For those of us who spend most of our lives inside buildings, clouds may have become something in the nature of lost treasures. But when we do find the time to watch clouds, part of the enjoyment is seeing them change. And change is what they do most of the time, for clouds are not so much objects as events; they are the footprints of the winds, making visible to us the interplay of water and air.
The sheer variety of skyscapes has long prompted people to see faces, animals, even entire continents being painted in the clouds. Hamlet asked, “Do you see yonder cloud that’s almost in shape of a camel?” then changed his mind, “Methinks it is like a weasel” then changed it again, “Or like a whale?”
Janet Frame offered a more domestic interpretation in her novel The Carpathians: “the clear new sky arched so close as if the town had its personal sky, the occasional clouds drifting like various shapes of washing set free by the wind.”

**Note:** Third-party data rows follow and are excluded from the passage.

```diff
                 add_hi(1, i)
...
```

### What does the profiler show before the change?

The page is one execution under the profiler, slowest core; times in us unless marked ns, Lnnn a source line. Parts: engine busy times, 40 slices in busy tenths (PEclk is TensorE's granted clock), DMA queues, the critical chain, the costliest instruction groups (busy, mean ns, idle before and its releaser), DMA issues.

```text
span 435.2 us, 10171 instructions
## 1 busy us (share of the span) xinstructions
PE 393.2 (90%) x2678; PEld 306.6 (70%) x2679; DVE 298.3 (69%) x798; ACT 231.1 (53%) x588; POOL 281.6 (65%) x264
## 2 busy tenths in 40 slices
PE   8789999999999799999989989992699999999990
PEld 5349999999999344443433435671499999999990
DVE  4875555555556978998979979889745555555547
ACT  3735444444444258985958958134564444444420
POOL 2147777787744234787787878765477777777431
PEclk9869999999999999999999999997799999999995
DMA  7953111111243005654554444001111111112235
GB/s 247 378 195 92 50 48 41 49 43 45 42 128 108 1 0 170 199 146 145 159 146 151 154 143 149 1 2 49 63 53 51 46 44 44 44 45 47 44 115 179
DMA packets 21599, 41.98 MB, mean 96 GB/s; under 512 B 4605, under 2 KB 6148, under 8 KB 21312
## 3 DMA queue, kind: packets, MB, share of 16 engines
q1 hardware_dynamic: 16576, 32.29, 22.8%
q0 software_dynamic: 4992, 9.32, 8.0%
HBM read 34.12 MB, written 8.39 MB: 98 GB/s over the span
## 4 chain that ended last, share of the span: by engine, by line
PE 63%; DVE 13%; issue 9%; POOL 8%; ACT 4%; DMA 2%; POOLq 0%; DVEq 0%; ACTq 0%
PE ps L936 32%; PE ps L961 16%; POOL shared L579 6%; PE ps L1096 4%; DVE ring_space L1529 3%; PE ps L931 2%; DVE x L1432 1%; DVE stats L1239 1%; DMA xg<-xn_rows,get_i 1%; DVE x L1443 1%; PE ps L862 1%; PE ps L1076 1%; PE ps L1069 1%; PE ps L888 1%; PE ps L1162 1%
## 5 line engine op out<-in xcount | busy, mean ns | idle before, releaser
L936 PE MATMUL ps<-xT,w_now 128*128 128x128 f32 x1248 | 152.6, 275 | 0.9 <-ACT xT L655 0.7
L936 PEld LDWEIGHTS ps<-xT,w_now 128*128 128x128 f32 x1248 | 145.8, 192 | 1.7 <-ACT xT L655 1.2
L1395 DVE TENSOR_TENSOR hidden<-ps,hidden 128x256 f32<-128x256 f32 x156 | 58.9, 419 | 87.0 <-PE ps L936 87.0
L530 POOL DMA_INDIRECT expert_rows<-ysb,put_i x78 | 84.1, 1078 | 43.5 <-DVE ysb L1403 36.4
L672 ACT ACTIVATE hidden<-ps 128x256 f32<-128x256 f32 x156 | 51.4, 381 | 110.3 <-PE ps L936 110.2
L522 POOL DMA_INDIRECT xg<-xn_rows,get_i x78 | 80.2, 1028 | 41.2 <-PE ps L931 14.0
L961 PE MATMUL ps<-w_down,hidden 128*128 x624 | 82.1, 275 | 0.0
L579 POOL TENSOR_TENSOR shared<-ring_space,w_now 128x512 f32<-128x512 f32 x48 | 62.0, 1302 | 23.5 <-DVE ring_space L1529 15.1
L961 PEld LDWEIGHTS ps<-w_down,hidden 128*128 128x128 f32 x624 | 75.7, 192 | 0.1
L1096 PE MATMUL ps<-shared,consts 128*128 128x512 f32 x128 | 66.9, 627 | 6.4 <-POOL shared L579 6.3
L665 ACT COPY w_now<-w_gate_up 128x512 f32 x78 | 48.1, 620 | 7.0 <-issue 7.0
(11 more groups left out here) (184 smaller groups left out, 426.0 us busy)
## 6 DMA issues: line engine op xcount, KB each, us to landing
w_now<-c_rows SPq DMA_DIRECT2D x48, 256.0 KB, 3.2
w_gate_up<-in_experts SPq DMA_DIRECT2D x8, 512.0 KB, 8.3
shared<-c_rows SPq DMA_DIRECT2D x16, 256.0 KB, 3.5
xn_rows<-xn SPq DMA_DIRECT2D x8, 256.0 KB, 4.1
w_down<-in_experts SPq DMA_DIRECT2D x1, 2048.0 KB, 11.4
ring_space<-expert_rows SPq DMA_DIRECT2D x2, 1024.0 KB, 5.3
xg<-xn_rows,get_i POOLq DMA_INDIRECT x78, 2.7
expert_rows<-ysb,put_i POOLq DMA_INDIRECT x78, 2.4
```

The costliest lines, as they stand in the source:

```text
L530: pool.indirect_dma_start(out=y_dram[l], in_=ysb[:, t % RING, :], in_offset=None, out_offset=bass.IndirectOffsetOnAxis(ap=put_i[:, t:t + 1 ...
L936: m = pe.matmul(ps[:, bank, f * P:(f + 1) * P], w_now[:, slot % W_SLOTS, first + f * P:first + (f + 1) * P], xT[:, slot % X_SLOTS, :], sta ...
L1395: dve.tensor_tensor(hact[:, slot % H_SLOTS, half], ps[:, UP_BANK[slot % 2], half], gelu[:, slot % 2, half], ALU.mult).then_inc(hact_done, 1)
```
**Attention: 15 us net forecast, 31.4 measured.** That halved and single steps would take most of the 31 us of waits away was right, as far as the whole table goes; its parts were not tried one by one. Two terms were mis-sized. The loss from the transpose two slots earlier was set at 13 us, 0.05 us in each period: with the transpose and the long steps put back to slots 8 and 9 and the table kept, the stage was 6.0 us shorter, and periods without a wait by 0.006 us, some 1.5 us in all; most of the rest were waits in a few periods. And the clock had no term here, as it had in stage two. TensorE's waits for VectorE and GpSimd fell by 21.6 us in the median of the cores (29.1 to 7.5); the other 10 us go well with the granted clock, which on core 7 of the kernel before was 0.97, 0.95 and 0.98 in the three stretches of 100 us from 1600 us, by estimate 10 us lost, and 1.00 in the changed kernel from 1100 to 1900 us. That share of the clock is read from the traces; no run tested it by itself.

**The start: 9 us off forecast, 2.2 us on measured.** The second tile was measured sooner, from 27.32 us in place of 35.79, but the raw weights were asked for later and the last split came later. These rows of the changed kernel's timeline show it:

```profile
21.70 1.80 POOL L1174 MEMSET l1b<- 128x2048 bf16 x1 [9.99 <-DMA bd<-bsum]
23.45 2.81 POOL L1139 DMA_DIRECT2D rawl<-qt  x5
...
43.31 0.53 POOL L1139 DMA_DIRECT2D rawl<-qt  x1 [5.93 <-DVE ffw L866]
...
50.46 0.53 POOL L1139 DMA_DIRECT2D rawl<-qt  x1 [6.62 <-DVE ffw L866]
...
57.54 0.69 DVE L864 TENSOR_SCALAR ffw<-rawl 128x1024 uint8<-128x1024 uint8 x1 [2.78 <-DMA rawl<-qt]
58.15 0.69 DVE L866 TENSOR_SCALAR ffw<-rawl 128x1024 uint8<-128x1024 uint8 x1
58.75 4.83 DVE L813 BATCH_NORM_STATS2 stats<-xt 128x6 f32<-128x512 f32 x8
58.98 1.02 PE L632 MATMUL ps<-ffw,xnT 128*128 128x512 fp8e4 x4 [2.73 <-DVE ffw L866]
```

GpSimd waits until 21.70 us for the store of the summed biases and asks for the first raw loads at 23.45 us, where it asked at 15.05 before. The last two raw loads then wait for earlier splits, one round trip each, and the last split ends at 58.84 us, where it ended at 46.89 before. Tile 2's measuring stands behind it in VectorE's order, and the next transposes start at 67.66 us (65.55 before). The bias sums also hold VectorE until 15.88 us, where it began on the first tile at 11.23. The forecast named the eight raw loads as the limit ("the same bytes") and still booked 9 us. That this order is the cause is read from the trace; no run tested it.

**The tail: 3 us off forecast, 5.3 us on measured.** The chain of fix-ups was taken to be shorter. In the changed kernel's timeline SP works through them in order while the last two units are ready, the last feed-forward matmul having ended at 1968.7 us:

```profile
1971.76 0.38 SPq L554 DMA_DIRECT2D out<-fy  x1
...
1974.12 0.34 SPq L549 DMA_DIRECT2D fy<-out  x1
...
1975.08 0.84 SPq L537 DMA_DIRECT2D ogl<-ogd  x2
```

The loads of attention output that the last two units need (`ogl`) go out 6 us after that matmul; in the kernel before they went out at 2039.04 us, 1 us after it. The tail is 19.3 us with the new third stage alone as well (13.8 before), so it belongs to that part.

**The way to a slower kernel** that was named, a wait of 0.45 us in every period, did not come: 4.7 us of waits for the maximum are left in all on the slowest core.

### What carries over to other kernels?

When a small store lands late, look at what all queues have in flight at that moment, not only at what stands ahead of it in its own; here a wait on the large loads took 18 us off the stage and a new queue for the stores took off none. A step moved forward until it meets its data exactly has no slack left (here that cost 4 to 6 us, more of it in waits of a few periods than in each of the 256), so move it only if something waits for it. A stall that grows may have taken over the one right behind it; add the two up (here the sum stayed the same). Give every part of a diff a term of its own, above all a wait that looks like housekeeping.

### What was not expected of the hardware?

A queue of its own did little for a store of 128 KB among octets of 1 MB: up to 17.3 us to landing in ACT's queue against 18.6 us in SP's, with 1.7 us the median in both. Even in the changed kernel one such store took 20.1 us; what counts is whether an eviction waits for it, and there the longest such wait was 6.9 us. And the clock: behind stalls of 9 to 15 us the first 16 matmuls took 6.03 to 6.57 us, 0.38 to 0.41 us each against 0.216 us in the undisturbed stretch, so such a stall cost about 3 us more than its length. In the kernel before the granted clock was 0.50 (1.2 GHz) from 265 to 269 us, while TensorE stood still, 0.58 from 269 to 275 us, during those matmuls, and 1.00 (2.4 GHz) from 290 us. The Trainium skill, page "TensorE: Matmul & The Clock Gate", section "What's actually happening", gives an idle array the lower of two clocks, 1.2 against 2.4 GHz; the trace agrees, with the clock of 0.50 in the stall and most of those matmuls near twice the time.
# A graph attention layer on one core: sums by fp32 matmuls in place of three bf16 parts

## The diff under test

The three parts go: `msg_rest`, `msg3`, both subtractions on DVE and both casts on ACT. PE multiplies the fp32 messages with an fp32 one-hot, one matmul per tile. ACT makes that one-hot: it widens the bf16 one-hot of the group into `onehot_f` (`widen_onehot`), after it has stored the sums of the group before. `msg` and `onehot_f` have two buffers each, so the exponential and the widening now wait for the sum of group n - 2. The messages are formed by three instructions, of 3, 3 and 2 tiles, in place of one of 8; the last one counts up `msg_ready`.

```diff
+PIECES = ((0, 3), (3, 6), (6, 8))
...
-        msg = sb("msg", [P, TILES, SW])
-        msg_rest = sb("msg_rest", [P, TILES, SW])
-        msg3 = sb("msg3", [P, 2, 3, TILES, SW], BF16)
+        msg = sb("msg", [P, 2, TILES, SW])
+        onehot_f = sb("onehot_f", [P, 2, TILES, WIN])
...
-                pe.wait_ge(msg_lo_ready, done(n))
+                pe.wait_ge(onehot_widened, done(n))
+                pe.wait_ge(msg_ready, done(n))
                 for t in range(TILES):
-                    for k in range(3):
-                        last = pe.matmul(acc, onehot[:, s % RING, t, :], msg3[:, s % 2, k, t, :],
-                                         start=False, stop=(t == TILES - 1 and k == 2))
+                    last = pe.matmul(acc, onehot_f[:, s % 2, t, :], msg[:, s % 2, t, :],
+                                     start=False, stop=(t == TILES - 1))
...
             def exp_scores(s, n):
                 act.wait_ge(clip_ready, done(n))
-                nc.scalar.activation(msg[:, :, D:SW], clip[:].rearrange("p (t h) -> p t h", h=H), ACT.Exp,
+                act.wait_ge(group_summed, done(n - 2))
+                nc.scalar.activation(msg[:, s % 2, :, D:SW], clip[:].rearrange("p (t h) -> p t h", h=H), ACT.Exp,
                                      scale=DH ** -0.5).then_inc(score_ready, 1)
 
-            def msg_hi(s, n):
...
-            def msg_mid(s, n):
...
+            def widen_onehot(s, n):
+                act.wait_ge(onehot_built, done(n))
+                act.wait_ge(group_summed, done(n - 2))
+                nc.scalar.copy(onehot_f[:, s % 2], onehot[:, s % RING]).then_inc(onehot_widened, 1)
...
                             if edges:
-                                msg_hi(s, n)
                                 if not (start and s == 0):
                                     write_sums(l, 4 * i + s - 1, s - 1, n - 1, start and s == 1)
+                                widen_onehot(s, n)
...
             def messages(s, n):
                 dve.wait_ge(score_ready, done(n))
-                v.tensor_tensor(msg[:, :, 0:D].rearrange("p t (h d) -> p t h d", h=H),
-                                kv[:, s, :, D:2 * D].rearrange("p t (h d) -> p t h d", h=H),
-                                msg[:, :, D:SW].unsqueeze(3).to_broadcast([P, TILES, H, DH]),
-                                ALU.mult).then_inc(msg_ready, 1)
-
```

In 312 A.D., Constantine thought he saw chi-rho—the first two letters of Christ’s name in the Greek alphabet—in the cirrus. At the time, he was invading Italy in an attempt to become ruler of the western half of the Roman Empire. He ordered the letters to be painted on the shields of his soldiers before battle, and, although outnumbered, he achieved a crushing victory at the battle of Milvian Bridge outside Rome.
Nowadays we may not have the inclination to look for messages in the clouds, nor even the time to notice the sky’s ever-changing vistas, but, chances are, we will use clouds from time to time as metaphors in our speech. When things are going really well we may say there’s not a cloud on the horizon, and even when difficulties present themselves we may stoutly aver that every cloud has a silver lining.
It is arguably better to have your head in the clouds than to be under a cloud, but who could dispute that, best of all, is to be on cloud nine.